YOUR GOAL: Copy all lines containing the string "prods" from the records below.

Dataset excerpts:
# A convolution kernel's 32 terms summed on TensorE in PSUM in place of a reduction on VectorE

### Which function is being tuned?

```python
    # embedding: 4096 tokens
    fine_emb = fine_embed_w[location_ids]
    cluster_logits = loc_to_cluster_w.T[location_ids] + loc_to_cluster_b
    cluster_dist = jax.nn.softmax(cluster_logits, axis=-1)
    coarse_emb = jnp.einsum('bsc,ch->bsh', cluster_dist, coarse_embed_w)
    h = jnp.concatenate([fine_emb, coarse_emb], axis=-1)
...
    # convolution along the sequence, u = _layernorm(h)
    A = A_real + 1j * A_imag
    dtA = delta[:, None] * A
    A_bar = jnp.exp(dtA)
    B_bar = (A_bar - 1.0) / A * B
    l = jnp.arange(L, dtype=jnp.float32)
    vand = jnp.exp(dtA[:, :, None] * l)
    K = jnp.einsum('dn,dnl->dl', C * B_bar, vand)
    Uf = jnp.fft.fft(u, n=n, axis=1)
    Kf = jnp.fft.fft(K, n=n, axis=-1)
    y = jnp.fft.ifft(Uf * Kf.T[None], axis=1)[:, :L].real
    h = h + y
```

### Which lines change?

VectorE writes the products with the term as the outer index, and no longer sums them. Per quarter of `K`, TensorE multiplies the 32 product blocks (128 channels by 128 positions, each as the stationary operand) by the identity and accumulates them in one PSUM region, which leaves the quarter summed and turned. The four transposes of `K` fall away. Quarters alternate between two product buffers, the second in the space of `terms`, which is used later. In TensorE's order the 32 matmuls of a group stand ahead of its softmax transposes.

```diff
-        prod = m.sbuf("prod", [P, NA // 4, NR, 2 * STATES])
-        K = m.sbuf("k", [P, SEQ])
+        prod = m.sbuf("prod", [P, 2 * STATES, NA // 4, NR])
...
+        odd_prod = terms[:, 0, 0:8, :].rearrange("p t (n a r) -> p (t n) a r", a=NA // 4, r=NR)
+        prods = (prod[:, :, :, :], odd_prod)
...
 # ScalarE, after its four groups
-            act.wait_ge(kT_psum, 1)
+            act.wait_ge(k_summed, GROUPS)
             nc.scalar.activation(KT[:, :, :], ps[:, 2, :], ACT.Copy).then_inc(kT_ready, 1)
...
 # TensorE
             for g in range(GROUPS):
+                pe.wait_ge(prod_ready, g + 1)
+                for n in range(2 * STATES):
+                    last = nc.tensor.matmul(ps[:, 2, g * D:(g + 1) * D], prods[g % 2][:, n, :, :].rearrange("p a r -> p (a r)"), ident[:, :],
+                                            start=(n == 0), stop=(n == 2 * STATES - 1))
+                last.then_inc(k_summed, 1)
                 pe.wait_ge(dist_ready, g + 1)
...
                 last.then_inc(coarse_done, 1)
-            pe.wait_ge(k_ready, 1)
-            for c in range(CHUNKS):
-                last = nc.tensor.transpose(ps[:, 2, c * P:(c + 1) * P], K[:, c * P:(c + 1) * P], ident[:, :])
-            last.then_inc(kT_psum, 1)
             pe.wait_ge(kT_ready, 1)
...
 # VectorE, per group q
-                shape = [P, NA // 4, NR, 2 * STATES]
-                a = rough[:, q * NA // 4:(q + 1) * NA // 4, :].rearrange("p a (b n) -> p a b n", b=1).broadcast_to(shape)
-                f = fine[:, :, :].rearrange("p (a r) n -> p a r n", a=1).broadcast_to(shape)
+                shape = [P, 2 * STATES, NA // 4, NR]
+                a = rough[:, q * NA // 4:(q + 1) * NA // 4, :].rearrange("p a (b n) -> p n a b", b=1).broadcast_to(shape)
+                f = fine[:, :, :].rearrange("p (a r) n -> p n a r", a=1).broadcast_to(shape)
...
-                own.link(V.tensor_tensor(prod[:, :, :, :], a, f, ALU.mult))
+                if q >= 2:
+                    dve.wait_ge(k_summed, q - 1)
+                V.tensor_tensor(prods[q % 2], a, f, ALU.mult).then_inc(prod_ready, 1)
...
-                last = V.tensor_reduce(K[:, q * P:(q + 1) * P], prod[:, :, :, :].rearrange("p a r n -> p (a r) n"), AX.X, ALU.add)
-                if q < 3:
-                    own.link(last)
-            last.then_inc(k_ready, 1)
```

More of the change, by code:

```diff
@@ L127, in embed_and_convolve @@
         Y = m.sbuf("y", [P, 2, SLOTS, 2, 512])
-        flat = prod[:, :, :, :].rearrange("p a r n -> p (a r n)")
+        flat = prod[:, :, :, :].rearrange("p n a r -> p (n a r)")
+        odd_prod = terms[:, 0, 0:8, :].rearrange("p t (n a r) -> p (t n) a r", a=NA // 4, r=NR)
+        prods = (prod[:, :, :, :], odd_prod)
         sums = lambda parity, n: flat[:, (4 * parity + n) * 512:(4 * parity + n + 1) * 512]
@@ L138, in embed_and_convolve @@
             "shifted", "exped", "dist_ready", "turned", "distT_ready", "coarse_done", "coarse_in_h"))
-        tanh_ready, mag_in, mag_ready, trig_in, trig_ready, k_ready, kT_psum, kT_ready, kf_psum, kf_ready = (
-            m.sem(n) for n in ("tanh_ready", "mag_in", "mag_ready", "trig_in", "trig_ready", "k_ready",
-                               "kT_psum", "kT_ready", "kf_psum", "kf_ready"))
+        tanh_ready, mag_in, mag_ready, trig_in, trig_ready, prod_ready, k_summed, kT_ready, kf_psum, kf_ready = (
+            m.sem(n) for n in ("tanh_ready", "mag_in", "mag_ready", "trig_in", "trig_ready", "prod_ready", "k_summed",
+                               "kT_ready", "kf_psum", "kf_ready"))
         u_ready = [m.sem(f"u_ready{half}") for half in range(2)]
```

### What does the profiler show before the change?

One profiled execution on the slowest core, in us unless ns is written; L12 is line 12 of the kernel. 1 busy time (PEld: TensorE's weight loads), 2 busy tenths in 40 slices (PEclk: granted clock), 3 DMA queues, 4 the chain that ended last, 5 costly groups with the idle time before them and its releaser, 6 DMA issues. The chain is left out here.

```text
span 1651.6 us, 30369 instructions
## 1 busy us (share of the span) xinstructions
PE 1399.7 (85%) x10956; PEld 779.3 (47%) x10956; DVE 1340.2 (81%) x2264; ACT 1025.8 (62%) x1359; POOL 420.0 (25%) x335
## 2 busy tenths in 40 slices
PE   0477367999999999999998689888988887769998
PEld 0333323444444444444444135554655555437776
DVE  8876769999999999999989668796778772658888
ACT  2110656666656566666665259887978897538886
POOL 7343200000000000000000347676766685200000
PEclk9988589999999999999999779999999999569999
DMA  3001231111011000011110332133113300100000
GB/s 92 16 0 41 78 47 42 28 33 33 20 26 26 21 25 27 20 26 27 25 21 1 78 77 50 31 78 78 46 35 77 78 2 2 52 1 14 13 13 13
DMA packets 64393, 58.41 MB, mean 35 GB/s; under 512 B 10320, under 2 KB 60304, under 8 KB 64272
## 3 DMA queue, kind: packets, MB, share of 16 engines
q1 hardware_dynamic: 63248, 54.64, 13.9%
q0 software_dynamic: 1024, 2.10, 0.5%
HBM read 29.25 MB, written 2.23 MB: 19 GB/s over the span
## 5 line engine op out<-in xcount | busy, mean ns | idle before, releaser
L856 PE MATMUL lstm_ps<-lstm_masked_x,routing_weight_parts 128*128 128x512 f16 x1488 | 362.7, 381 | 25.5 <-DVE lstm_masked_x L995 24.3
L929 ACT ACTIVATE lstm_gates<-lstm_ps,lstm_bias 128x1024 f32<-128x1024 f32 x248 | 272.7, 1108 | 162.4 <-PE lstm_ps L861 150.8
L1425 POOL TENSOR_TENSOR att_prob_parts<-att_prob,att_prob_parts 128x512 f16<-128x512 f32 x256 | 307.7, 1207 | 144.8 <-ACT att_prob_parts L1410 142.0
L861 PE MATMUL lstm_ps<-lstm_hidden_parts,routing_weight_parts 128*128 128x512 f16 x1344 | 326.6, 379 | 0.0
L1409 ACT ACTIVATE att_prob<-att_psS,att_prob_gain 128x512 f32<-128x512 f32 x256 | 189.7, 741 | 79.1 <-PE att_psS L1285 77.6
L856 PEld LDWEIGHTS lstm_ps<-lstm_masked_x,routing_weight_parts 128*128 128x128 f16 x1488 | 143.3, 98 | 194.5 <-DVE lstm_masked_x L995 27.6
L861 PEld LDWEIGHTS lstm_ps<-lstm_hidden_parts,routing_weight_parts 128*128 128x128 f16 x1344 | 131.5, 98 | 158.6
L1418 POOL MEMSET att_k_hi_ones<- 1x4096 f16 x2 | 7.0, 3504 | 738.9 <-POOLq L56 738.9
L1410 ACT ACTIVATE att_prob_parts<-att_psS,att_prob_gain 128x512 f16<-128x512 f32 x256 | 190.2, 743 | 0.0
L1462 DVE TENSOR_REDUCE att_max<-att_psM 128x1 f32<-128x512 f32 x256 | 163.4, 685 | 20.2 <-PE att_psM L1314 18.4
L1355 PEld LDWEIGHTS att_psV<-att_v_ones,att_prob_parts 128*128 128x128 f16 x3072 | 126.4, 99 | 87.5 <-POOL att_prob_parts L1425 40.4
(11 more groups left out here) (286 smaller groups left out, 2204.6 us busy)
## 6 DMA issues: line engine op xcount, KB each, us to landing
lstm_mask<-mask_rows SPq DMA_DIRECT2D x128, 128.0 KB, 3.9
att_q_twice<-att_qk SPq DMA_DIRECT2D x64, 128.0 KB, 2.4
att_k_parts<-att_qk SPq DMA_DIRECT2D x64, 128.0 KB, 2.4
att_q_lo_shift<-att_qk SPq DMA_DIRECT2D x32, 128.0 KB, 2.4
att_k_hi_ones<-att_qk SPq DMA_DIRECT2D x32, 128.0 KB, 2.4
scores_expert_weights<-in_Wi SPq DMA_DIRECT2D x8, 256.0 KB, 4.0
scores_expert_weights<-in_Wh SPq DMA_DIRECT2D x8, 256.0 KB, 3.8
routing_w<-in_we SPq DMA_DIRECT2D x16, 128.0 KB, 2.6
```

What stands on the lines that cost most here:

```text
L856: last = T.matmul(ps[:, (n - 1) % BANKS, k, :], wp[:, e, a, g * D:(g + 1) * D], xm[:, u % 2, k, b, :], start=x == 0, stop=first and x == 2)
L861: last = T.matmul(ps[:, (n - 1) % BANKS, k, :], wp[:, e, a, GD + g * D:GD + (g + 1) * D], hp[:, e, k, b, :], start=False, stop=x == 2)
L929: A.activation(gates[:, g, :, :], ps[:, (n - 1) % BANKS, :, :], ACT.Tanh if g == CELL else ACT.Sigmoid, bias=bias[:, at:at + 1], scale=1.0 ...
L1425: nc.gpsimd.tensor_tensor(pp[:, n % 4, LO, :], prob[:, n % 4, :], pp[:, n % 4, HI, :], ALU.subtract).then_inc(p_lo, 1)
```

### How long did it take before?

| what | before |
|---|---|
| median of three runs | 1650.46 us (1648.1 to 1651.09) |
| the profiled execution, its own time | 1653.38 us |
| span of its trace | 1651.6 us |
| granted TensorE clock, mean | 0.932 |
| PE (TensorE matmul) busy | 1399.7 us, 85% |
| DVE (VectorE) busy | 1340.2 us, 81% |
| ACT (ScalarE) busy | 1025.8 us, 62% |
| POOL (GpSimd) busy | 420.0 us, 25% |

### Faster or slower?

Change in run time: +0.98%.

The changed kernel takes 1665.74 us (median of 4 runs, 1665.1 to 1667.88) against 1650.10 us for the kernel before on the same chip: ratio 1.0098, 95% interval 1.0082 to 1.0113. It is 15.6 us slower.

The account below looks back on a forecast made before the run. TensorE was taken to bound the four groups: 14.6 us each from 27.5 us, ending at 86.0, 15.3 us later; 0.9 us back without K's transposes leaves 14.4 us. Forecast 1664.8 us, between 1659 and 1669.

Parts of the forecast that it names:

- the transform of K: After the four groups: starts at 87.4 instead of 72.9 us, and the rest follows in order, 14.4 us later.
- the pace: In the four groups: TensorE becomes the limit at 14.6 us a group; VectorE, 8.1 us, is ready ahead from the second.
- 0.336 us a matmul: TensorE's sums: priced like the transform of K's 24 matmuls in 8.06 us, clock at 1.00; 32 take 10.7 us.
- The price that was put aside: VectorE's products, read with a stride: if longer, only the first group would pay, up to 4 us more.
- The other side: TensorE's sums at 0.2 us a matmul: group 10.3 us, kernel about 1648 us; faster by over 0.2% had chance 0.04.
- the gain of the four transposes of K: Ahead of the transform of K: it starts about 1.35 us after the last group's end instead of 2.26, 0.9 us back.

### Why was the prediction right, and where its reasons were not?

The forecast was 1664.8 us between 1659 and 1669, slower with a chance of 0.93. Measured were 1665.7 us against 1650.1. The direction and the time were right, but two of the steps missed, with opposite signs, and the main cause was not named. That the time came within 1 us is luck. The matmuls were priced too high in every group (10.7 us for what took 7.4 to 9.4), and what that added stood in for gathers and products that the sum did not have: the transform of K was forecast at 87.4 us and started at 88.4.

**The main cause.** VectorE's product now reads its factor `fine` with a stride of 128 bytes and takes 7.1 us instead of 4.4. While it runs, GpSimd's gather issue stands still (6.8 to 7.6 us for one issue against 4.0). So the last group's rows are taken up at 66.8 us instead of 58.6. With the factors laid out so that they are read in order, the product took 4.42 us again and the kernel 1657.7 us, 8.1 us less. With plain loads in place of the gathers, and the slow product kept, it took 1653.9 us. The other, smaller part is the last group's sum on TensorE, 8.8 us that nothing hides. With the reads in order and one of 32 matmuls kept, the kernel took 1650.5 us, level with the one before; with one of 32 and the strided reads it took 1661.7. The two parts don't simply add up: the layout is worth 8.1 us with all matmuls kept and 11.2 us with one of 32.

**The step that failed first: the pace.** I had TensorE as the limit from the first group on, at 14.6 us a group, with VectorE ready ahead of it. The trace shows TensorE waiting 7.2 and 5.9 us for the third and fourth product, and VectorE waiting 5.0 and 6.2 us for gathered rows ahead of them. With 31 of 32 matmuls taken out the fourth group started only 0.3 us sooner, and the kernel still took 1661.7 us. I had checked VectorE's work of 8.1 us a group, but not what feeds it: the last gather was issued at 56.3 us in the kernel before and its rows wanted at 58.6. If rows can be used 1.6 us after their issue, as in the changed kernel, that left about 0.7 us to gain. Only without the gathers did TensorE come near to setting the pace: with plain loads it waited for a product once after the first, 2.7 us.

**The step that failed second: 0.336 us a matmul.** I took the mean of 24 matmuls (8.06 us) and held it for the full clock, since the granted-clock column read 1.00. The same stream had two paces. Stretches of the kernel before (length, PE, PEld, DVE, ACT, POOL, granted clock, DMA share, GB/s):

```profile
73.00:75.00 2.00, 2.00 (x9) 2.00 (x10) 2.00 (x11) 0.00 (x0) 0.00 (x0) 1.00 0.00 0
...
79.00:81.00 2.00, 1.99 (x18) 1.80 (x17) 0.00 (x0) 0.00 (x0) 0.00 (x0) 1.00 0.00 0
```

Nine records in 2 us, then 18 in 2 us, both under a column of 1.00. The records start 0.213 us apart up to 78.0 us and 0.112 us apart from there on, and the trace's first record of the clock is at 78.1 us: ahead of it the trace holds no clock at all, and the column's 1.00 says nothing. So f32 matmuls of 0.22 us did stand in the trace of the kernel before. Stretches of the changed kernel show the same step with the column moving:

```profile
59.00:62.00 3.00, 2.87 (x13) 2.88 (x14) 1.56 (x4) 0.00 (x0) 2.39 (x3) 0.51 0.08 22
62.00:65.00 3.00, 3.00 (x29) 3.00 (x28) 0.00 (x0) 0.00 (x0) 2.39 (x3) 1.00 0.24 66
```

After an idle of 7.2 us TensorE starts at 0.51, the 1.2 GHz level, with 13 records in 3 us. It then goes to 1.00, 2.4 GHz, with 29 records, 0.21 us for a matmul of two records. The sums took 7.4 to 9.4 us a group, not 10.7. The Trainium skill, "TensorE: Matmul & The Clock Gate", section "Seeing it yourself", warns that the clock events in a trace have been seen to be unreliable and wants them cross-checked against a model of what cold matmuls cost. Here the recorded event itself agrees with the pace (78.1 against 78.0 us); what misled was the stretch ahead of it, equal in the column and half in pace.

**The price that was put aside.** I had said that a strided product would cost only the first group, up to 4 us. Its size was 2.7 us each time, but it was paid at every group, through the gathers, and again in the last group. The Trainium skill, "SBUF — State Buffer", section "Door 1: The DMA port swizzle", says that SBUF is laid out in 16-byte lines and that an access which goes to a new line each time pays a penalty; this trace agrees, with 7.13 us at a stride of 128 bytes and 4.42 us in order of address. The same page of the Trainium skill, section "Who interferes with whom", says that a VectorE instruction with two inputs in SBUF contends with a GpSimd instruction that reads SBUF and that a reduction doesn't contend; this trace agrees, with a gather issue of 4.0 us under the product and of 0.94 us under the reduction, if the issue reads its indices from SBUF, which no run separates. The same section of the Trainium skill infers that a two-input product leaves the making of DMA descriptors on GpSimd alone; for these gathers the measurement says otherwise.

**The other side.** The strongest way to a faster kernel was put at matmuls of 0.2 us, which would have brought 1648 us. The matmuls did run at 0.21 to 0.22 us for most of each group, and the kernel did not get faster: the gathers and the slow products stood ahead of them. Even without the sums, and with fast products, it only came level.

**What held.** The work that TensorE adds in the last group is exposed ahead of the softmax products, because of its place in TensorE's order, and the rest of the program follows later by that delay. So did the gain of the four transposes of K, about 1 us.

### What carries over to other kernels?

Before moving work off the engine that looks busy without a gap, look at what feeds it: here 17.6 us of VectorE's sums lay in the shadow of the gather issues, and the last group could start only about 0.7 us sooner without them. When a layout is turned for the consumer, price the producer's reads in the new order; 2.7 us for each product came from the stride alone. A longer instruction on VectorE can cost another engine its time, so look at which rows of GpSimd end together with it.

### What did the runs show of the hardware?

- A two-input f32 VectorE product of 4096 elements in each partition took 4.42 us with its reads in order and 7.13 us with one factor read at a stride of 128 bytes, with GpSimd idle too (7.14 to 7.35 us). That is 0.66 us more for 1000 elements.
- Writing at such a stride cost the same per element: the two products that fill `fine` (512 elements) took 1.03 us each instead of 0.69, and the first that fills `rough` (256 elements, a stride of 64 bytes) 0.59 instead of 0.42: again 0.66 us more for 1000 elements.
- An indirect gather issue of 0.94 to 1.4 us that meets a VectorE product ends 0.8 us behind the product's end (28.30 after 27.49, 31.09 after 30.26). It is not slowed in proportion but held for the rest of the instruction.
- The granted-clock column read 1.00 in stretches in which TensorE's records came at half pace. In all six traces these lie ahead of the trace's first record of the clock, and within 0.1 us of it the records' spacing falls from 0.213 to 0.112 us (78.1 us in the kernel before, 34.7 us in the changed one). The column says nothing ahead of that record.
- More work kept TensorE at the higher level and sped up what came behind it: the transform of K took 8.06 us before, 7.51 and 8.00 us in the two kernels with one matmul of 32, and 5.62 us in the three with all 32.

WRITTEN RESPONSE:
+        prods = (prod[:, :, :, :], odd_prod)
+                    last = nc.tensor.matmul(ps[:, 2, g * D:(g + 1) * D], prods[g % 2][:, n, :, :].rearrange("p a r -> p (a r)"), ident[:, :],
+                V.tensor_tensor(prods[q % 2], a, f, ALU.mult).then_inc(prod_ready, 1)
+        prods = (prod[:, :, :, :], odd_prod)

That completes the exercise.